И они уставились на него, удивляясь встрече. А Горшенин благодарно пил кипяток, поглядывая затуманенными от мороза и пара глазами на ледяное оконце, на бутылку, в которой торчала веточка тополя с набухшими почками, на грубую, комом навешанную одежду, на валенки, оклеенные резиной, на приколотых по стенам журнальных девиц. И действительно их вспомнил обоих у подножия мачты, похожей на стальную поднебесную заросль, и они, как садовники, поливали ее из брызжущих медных трубок, и она распускалась у них под руками огромными многоцветными зонтиками. И стало ему хорошо. Показались не случайными их лица, утомленные, разогретые, размякшие тела, готовые вновь собраться в узлы и жилы.

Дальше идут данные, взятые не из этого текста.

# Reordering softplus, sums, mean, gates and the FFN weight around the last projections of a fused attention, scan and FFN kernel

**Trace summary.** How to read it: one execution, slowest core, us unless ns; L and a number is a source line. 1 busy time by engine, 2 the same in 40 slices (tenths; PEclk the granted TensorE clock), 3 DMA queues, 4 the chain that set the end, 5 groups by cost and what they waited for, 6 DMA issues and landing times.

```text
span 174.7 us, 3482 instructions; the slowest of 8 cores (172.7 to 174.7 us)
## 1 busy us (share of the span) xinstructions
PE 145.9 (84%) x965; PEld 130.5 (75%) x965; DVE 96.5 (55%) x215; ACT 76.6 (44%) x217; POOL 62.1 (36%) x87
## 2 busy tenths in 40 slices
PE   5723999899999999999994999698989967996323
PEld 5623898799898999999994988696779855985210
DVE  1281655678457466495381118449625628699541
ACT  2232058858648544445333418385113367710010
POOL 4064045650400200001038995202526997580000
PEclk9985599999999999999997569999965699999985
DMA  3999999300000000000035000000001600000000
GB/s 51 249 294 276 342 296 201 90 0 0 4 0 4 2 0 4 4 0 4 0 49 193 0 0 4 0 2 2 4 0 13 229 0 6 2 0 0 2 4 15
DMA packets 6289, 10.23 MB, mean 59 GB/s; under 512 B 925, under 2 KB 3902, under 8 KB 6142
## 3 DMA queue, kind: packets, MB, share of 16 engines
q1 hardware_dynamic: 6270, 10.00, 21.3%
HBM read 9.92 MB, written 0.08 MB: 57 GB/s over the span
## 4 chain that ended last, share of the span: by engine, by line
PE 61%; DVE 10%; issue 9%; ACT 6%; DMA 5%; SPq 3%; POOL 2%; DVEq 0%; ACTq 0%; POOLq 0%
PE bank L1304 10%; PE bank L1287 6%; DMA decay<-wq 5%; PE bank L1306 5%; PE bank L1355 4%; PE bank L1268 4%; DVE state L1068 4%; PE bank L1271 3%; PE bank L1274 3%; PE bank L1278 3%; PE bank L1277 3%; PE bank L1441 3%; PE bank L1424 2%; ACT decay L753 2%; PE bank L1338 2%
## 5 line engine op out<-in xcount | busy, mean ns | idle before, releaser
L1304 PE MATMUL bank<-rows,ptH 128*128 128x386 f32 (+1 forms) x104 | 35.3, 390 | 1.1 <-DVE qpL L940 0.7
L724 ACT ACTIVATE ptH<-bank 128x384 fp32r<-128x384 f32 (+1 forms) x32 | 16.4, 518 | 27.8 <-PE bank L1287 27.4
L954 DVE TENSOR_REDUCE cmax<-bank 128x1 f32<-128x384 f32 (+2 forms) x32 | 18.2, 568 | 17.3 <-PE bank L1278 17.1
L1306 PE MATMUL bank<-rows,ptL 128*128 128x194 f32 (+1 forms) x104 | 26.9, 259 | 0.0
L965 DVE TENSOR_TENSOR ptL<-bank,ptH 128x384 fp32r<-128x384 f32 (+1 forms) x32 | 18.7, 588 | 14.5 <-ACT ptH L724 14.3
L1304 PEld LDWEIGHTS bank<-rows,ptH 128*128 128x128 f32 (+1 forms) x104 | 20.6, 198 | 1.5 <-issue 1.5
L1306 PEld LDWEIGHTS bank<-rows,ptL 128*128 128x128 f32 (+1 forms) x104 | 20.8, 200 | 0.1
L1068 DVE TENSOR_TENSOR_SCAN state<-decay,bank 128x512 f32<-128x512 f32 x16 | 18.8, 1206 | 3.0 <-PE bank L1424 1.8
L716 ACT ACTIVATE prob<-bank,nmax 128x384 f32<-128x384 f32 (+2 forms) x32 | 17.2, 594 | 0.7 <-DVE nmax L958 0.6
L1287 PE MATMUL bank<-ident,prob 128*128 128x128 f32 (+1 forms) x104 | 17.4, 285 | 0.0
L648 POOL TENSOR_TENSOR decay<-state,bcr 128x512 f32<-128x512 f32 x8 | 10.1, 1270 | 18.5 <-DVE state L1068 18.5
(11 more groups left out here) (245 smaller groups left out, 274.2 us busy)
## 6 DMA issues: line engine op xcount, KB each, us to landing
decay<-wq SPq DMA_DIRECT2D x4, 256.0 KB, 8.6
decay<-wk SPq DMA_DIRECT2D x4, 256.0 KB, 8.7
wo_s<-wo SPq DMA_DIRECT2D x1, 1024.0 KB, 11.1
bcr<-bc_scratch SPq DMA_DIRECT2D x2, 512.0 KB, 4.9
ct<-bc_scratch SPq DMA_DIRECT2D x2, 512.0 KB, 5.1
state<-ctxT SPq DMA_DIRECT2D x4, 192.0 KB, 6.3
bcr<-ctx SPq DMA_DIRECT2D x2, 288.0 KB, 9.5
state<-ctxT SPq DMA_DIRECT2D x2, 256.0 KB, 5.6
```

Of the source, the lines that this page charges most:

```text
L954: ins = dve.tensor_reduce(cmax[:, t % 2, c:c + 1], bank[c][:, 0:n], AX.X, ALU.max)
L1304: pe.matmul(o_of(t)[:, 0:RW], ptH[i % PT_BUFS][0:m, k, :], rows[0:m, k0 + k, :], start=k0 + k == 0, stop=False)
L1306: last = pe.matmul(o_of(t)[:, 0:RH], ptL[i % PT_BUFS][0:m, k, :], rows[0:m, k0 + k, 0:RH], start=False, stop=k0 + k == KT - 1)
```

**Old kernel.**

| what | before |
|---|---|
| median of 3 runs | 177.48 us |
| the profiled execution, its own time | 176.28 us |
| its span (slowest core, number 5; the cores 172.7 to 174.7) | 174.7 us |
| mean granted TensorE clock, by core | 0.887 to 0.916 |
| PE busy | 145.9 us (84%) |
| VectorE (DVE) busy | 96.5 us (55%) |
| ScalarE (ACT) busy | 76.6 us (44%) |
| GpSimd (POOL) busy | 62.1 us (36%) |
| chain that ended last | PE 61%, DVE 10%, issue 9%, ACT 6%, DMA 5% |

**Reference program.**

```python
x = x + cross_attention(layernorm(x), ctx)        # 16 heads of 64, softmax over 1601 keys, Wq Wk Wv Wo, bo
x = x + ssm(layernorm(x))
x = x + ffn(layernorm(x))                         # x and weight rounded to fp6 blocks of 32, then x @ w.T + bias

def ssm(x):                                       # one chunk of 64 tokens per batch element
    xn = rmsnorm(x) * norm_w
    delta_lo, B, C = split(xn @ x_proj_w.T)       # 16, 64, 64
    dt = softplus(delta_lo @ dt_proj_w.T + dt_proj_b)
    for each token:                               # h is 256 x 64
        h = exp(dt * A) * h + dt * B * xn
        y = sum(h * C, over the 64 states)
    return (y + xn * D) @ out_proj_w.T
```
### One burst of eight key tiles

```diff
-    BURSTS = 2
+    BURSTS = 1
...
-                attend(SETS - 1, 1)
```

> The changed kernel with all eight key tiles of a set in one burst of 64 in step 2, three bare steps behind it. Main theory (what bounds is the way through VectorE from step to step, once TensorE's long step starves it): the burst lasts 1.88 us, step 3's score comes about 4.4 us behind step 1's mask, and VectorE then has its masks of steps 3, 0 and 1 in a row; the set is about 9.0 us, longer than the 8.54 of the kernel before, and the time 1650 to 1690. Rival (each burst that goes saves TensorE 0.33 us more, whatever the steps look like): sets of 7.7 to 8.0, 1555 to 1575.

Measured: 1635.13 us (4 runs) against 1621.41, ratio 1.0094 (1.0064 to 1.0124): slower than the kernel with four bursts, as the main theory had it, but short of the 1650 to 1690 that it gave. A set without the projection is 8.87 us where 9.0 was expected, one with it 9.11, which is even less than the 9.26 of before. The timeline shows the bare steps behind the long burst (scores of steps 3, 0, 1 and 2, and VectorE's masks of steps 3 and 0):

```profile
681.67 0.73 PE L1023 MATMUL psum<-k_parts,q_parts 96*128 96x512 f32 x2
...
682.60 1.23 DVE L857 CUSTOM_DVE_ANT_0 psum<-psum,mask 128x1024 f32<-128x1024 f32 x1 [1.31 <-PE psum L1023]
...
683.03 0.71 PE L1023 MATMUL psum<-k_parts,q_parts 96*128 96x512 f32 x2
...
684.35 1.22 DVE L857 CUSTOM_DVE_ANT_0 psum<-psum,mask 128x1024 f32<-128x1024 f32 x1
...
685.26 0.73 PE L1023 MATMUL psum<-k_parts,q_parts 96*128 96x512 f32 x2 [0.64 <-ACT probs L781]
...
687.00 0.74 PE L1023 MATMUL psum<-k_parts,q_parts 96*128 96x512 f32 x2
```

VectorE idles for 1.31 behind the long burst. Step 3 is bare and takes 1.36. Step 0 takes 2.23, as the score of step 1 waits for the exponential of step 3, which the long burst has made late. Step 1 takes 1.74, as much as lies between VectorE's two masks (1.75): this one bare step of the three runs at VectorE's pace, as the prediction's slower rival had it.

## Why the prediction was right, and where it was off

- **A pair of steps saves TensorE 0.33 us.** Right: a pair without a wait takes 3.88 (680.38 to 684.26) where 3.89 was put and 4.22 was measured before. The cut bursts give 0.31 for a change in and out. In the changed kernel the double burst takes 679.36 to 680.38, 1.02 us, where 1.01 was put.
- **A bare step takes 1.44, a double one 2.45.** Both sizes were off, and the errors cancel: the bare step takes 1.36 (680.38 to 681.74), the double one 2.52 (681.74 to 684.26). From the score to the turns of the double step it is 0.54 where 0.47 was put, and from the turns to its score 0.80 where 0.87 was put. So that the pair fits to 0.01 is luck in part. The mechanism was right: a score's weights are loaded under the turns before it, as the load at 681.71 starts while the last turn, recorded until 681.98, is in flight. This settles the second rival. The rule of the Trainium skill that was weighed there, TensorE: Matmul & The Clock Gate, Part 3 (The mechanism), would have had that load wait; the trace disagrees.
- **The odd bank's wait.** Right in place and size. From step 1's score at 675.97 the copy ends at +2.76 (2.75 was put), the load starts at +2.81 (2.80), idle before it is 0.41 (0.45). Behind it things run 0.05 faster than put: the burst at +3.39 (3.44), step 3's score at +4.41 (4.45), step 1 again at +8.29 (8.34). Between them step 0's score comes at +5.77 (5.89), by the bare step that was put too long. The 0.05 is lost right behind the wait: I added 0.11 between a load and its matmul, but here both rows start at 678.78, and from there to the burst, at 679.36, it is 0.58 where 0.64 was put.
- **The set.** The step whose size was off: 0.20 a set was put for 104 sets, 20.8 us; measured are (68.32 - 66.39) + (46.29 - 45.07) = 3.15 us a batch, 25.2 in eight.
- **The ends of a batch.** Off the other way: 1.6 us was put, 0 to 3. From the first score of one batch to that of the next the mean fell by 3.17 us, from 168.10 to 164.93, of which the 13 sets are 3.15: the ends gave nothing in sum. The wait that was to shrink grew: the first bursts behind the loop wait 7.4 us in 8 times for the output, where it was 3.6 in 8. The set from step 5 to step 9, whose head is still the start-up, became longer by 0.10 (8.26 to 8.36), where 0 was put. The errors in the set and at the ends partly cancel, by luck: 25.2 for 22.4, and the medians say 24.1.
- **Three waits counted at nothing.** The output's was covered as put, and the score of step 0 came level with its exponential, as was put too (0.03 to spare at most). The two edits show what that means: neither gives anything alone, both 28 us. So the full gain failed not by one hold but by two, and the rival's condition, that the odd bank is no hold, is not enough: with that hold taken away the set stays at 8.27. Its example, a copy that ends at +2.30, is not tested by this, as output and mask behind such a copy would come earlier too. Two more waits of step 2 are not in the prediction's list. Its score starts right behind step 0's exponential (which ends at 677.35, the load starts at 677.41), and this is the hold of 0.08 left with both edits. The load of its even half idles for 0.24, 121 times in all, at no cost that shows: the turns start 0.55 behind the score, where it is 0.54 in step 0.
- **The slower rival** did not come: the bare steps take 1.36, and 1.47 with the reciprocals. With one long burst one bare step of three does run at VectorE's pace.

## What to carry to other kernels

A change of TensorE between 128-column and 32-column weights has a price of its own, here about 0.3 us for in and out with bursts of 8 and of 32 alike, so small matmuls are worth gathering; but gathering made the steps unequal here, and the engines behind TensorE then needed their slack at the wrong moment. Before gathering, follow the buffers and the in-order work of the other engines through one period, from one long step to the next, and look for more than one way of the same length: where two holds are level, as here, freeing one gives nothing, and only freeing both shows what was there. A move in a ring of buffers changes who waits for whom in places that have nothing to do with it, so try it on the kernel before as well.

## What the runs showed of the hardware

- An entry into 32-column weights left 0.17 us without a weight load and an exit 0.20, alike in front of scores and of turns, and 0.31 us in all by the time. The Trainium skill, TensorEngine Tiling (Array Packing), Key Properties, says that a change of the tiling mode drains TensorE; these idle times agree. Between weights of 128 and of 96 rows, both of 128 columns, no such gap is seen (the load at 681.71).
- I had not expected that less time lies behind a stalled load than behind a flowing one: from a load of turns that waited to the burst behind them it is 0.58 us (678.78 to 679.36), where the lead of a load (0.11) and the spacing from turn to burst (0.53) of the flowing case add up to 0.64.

— Слышь, а ты бы нас срисовал! — сказал пожилой. — Давай сними с нас портрет. Я бы бабе своей отослал. Пусть поглядит, что жив, что шею наел, а то все в письмах плачется, что да что ешь, да промерз, да кощеем ходишь. А я ей портрет пошлю. А Сенька матери отошлет… Срисовал бы!
— Я бы пожалуй, — ответил Горшенин. — Да только когда? Когда вас поймаешь?
— А чего нас ловить? Уже пойманы. Бери да рисуй. Все одно нам сидеть отдыхать…
И Горшенин, еще без желания, скорей от неловкости, раскрывая промерзший этюдник, укрепил кнопками листы ватмана и негнущимися, несогревшимися пальцами, но все быстрей, все охотней, увлекаясь, сделал два мгновенных живых наброска, ухватывая на бумагу их грубые, сочные черты и взгляды, чуть тронув за их головами пространство с хрупкой веточкой тополя.